Ukraine's increasingly demoralised forces had been steadily losing ground on the Black Sea peninsula and saw their main airbase outside the regional capital Simferopol stormed on Saturday.

The assault by Russian troops and pro-Kremlin militias continued on Monday with the fall of a Ukrainian naval base in the east Crimean port of Feodosia.

Turchynov praised his country's soldiers despite heavy criticism by some Crimean commanders of confusion and indecision reigning among the army and naval brass in Kiev over the past month.

"Despite the enormous losses, the Ukrainian soldiers in Crimea did their duty," said Turchynov.

"Most importantly, they gave the Ukrainian armed forces the opportunity to prepare their defences, to put the military on full combat alert, and to launch a partial mobilisation."

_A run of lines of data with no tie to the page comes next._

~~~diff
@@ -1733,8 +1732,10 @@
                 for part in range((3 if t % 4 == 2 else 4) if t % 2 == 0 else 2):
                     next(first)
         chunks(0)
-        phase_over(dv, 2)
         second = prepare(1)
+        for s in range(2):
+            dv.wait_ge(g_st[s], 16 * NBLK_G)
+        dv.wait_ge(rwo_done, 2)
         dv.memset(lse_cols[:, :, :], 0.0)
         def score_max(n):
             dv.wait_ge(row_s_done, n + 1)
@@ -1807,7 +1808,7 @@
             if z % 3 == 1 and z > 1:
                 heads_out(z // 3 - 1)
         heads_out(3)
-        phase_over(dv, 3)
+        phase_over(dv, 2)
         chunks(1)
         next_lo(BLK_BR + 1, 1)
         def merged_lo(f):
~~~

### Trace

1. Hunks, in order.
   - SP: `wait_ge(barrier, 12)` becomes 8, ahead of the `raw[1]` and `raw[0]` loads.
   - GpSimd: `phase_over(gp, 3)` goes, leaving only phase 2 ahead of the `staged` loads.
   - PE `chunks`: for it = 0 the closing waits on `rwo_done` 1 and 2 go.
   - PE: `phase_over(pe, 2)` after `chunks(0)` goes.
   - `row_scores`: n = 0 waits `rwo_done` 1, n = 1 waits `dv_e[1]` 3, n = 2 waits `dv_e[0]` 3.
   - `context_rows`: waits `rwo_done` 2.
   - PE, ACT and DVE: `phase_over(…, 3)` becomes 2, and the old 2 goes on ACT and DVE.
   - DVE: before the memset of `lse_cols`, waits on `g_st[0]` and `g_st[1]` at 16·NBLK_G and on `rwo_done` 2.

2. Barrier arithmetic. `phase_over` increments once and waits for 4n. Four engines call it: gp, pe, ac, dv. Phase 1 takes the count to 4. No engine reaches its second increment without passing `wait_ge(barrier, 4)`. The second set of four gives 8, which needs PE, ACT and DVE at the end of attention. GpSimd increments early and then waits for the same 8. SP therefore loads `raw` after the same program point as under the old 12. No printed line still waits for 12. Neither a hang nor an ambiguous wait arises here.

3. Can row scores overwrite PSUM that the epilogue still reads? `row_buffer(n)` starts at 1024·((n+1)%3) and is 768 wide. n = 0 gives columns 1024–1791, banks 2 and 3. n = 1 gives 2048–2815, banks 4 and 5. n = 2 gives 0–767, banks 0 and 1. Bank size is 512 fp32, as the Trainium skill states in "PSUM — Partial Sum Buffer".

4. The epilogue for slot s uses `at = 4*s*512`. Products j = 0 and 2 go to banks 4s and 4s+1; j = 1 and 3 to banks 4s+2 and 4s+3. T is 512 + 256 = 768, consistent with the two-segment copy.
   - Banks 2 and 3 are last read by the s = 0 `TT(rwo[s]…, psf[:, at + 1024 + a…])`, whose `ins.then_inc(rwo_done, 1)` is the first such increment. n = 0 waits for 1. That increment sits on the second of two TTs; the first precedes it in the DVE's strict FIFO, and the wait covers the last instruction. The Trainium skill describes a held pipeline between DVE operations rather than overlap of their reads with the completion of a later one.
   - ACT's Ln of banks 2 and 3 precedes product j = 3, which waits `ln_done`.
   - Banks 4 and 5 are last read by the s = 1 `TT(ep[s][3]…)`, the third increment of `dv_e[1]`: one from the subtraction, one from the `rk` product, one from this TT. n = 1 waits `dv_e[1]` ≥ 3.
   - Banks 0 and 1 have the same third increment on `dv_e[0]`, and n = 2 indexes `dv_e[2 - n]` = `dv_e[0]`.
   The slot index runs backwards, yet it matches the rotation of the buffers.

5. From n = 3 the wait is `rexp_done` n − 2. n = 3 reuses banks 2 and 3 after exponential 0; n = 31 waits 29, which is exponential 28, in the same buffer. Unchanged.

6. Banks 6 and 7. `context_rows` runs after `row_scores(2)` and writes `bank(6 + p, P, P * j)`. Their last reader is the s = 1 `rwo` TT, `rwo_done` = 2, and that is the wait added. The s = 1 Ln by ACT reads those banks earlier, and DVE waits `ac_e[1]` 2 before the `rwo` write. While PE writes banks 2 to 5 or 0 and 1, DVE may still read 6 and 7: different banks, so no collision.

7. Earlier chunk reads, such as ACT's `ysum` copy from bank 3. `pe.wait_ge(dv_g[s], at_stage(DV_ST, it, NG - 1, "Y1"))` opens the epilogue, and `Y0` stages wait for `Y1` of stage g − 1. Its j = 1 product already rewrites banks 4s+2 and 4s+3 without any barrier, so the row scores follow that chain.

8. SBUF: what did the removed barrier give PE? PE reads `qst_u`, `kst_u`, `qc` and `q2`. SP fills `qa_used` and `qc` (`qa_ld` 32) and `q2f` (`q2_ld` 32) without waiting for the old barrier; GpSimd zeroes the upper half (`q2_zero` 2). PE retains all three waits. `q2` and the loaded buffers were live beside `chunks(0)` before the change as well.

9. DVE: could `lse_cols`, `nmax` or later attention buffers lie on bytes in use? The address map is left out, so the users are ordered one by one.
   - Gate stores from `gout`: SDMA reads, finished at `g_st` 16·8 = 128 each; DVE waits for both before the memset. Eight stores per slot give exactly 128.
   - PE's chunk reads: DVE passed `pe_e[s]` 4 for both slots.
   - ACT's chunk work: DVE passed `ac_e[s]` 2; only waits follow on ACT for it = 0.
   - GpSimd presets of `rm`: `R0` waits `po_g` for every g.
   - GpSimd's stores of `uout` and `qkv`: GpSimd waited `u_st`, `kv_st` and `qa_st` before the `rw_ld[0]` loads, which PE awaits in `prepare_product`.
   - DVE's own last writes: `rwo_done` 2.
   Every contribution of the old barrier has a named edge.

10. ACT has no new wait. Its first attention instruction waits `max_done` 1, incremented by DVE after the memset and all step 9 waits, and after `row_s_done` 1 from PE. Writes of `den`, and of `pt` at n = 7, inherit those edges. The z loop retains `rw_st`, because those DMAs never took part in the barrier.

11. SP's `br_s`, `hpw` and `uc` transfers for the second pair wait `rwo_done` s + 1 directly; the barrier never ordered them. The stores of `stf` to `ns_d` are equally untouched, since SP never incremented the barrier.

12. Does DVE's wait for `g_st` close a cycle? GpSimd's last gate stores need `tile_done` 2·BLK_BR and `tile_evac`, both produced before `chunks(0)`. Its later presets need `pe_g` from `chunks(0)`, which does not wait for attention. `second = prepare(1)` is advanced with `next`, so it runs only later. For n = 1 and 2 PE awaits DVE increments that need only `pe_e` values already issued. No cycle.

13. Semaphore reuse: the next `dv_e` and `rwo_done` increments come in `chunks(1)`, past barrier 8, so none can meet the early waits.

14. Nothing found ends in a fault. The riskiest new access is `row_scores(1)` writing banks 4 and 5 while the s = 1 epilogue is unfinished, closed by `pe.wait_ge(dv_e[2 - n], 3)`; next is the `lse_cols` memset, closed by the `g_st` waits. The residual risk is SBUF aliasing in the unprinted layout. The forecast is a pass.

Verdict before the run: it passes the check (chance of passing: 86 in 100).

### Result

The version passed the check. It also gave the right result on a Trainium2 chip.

Several top officials had warned on Sunday that they feared an attack by Kremlin forces on the heavily Russified regions of southeastern Ukraine was now imminent.

The Kremlin stamped its claim on Crimea on Monday with a symbolic visit by Defence Minister Sergei Shoigu -- the first top Moscow official to visit the mostly Russian-speaking region of two million people since its March 16 independence referendum.

"In the last days, a group of officers has been checking and making sure there is no interim stage or anarchy, making sure that the military hardware does not fall into not the best hands," Shoigu said in comments broadcast on Russian state television.

- Commando-style operation -

Russia's latest surprise assault in the rugged region the size of Belgium came in the pre-dawn hours on Monday and involved both armoured personnel carriers and stun grenades.

The Ukrainian defence ministry said Russian paratroopers were lowered onto the Feodosia naval base from four helicopters in a commando-style operation in which guns were fired in the air and stun grenades strewn across the facility.

Several military trucks were seen leaving the base less than two hours later with some Ukrainian marines whose hands had been tied.

An AFP reporter spoke to several marines who had later been freed but who found their belongings were missing when they returned to the barracks.

Ukraine said two commanders were kicked in the face before being taken away in a helicopter in an unknown direction.

The base in Feodosiya housed Ukraine's only marine battalion. The country's marine union said it was home to an elite unit that was part of the navy.

- Russia's G8 expulsion -

The two-day gathering in The Hague will feature both the Nuclear Security Summit and a meeting of leaders from the Group of Seven (G7) leading industrialised nations that Obama hurriedly convened last week.

The G7 is expected to discuss stripping Russia of its coveted seat in the larger Group of Eight (G8) grouping that Moscow gained in 1998 as a reward for pursuing a democratic post-Soviet course.

Romanian President Traian Basescu said he would raise "the need to reposition NATO's military resources" across eastern Europe following the Kremlin's Crimean swoop.

The Hague meeting will also feature what promises to be some of the most difficult direct talks to date between US Secretary of State John Kerry and Russian Foreign Minister Sergei Lavrov.

Monday's meeting will be their first since Washington imposed financial restrictions on the most powerful members of Putin's inner circle for their decision to resort to force in Ukraine.